Abstract

Long-term cycling stability and high-rate capability have been the major challenges of sodium-ion batteries (SIBs) due to the uncontrollable electrode breathing including huge volume swelling/shrinking and serious ionic/electronic disconnection. Herein an efficient anode material consisting of mesoporous iron-sulfide (Fe0.95S1.05) combined with carbon/graphene double encapsulation (Fe0.95S1.05@C-rGO) is developed to effectively regulate the electrode breathing and realize durable and fast sodium storage.

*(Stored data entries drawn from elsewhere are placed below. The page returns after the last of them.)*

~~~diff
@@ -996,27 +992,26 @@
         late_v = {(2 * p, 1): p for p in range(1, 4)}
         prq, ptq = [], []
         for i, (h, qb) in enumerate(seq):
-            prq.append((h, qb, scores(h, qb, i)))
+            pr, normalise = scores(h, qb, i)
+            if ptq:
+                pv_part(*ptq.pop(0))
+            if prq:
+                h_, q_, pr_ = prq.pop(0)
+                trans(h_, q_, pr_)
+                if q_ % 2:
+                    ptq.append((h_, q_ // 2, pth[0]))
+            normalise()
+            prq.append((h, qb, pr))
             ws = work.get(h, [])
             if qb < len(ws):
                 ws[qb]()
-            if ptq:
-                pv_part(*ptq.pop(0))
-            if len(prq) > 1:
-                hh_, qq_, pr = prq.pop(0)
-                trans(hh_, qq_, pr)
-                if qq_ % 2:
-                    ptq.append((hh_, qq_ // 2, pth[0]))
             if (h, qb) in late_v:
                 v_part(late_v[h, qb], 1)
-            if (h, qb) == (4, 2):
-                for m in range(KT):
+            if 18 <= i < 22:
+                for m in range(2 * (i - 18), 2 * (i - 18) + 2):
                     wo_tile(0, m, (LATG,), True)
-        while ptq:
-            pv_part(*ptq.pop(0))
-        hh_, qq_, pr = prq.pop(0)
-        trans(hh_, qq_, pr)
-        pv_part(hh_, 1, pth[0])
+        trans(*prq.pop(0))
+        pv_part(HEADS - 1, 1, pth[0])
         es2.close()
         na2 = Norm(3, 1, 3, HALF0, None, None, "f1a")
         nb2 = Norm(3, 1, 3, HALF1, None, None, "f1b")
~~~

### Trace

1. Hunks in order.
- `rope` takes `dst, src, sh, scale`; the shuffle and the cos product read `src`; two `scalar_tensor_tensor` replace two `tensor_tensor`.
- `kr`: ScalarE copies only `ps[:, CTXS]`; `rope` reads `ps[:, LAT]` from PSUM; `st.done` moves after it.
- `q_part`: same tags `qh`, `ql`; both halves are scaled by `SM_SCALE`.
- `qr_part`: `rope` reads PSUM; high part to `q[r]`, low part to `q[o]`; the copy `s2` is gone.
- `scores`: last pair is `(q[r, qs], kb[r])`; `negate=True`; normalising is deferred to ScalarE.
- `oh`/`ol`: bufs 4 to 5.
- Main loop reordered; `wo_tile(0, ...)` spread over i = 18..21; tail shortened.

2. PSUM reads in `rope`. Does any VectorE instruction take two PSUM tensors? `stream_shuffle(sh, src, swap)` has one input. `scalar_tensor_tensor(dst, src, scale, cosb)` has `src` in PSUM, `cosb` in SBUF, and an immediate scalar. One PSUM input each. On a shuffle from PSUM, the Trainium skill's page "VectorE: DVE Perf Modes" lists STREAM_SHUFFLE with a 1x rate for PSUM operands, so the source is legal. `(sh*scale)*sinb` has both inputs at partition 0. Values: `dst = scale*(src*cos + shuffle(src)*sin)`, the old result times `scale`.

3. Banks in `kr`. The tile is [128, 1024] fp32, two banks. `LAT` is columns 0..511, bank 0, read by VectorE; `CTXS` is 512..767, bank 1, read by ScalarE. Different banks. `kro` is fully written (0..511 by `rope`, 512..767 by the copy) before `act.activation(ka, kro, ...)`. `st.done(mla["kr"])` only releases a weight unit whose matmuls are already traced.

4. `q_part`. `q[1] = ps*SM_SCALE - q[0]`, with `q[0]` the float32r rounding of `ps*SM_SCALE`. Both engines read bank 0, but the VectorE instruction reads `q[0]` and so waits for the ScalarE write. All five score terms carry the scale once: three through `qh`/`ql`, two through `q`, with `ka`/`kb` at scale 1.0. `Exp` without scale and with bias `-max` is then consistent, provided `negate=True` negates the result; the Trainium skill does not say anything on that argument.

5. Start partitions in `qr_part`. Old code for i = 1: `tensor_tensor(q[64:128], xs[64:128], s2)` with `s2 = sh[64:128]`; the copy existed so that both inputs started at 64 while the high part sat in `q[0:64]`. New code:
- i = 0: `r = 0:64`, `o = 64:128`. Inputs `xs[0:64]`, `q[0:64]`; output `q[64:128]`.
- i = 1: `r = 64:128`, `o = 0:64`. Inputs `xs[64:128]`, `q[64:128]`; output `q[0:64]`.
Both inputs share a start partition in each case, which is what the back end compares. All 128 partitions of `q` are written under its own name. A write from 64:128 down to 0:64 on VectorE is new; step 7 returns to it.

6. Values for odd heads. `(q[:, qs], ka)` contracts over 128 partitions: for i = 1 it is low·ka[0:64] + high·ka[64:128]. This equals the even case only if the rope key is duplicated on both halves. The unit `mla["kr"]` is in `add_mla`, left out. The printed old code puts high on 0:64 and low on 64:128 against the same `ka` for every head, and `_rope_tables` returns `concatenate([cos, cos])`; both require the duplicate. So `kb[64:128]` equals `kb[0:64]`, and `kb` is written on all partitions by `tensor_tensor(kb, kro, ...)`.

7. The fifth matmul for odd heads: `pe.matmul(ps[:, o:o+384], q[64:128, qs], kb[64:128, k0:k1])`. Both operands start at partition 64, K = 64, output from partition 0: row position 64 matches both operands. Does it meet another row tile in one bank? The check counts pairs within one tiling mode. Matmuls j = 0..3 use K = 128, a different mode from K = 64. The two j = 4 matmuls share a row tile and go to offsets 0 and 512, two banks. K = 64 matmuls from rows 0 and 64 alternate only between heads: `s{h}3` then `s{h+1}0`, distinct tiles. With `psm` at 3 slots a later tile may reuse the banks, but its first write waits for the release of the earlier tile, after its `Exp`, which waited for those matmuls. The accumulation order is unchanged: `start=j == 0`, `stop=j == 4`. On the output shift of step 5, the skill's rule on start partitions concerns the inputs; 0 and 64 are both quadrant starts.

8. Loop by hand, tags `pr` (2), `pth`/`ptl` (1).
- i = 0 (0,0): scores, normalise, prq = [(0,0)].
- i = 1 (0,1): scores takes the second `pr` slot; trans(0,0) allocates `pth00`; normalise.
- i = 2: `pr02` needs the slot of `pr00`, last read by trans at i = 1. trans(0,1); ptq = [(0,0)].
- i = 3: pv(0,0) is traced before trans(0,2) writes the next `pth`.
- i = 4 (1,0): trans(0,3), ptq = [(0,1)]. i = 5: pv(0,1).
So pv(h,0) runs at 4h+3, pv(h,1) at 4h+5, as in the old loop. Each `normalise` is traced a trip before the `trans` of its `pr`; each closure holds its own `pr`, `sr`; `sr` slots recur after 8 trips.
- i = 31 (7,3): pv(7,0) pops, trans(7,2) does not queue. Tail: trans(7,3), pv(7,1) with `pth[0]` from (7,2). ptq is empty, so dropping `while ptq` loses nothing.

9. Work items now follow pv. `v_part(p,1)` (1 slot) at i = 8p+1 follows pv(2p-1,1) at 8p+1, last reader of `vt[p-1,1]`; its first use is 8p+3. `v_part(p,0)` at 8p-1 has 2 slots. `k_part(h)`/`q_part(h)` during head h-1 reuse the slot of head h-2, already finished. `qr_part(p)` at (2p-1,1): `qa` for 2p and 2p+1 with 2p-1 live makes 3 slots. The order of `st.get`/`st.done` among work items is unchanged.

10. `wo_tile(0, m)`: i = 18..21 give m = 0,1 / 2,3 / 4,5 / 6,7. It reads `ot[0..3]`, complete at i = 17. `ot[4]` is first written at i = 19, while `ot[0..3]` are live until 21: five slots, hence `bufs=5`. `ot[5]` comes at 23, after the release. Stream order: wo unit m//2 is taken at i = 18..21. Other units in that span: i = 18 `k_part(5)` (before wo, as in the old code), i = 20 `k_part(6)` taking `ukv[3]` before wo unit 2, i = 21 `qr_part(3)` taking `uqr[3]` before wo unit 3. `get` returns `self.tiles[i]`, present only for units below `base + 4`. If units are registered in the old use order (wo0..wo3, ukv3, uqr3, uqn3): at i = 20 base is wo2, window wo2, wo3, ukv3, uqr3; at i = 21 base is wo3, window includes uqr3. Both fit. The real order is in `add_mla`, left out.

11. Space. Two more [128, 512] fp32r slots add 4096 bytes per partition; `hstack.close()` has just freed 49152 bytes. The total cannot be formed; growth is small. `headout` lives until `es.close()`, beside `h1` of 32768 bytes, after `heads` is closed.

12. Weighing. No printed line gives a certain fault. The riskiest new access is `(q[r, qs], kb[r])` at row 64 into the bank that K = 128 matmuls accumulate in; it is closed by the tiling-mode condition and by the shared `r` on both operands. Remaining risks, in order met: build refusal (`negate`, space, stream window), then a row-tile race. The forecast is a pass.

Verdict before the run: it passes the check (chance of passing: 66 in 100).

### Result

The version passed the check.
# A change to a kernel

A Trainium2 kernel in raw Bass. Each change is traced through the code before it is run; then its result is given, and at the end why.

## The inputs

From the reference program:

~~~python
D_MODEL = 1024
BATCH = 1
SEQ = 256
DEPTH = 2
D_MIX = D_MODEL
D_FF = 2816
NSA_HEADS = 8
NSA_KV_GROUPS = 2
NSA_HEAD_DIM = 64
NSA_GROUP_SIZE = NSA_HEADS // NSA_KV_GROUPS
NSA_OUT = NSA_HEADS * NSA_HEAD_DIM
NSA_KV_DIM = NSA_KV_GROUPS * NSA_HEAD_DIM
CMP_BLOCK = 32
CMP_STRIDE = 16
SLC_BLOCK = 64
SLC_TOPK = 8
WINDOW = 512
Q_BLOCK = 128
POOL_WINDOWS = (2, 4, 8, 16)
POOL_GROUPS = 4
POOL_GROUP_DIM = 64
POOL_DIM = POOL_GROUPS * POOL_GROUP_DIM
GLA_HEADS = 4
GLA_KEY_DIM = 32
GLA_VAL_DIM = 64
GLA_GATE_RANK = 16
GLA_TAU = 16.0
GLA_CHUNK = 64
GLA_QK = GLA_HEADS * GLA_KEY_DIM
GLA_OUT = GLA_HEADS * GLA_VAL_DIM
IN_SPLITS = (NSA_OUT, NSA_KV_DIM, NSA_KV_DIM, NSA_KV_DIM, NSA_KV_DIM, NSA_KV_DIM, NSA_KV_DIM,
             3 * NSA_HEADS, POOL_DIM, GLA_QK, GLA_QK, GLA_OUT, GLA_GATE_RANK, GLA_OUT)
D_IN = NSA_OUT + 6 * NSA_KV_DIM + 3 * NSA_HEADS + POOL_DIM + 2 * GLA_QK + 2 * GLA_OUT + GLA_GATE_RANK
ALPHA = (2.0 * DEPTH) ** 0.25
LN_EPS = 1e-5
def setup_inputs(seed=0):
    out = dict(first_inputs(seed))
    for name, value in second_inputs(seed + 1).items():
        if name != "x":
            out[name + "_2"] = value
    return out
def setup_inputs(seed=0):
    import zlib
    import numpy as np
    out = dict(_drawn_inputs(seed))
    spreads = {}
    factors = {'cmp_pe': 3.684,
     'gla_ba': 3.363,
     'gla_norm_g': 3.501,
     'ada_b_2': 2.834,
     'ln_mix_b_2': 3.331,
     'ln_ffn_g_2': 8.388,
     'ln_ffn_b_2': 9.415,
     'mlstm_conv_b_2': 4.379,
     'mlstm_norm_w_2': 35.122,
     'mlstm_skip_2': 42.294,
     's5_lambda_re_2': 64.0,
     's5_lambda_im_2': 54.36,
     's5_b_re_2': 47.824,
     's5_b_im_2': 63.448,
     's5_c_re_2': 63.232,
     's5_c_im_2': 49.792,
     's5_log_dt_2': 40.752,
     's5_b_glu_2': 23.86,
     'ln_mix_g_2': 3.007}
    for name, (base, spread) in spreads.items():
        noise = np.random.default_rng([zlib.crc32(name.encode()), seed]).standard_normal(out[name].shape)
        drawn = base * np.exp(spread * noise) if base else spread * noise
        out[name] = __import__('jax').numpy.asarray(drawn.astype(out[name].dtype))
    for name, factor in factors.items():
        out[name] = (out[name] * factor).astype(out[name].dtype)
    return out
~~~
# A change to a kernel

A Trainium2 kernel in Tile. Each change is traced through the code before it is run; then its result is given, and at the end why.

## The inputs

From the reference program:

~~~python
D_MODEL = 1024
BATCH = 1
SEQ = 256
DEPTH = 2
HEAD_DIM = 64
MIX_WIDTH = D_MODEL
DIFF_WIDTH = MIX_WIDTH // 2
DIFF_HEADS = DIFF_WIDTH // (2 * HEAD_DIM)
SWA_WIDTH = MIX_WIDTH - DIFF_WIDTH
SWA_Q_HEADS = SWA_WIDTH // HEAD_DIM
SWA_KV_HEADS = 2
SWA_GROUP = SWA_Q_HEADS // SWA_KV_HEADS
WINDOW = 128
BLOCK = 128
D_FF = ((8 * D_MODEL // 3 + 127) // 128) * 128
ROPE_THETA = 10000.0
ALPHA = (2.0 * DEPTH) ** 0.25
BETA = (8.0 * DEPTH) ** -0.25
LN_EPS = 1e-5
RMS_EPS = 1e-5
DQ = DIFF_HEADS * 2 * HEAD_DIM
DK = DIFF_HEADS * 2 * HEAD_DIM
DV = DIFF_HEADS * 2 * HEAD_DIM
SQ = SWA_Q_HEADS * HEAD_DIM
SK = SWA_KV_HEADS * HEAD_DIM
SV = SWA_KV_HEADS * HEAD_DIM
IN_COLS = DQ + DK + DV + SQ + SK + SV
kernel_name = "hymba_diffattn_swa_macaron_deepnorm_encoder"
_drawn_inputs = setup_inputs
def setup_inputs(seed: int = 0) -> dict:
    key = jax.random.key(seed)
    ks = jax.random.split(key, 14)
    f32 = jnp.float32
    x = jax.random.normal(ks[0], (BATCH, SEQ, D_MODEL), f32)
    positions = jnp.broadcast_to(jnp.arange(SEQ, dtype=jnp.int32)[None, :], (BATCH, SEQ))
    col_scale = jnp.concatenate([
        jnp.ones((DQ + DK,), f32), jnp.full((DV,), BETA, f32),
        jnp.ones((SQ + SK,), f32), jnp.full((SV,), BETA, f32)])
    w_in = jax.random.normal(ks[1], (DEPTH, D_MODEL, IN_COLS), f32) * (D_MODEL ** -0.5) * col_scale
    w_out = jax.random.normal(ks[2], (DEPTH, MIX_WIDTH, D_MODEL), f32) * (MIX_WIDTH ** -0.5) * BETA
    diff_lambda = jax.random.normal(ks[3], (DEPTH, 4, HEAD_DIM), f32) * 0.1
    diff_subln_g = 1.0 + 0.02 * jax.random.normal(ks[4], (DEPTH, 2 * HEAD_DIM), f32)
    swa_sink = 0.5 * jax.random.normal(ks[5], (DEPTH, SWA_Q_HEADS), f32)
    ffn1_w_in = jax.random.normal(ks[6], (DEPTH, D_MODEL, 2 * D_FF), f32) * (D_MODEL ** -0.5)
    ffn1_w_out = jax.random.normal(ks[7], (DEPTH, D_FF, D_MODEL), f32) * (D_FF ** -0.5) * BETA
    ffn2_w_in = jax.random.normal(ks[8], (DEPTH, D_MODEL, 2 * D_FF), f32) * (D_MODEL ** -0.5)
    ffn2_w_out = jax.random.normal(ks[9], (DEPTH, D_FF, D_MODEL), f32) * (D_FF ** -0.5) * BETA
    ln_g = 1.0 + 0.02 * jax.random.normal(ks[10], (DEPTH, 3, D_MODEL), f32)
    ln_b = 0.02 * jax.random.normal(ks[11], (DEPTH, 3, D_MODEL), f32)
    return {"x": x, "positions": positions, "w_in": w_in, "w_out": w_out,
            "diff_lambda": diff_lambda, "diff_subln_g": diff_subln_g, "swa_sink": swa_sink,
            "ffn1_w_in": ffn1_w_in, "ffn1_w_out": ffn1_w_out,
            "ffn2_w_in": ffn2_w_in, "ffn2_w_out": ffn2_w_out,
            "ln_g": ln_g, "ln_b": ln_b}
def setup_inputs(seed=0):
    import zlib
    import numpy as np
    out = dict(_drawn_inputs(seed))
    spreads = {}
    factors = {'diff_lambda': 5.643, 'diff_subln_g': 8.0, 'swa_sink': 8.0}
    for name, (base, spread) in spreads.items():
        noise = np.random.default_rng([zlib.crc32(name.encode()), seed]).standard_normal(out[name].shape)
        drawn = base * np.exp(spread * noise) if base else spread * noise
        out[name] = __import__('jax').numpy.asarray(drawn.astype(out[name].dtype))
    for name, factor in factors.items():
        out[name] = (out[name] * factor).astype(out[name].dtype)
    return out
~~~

The mesoporous structure combined with double-carbon protection provides complete ionic/electronic circuits and robust structures that enable fast and durable electron/Na+ access to each of Fe0.95S1.05 nanocrystal. In situ transmission electron microscopy measurement reveals the structural evolution with reversible mesopores disappearance/recovery and small volume swelling/shrinking upon the sodiation/desodiation. As a consequence, the Fe0.95S1.05@C-rGO electrode delivers a high specific capacity (567.6 mAh g-1 at 100 ​mA ​g-1), excellent rate performance (323.5 mAh g-1 at 5000 ​mA ​g-1) and ultralong cycle life (more than 1700 cycles with 0.015% capacity decay per cycle). In situ X-ray diffraction and selected area electron diffraction patterns unveil that the Fe0.95S1.05@C-rGO electrode is based on a reversible conversion reaction. Moreover, a Fe0.95S1.05@C-rGO||Na3V2(PO4)3/C full battery is demonstrated, which delivers stable cycling (482.8 mAh g-1 at 500 mAh g-1) and excellent rate capability (445.9 mAh g-1 at 5000 ​mA ​g-1).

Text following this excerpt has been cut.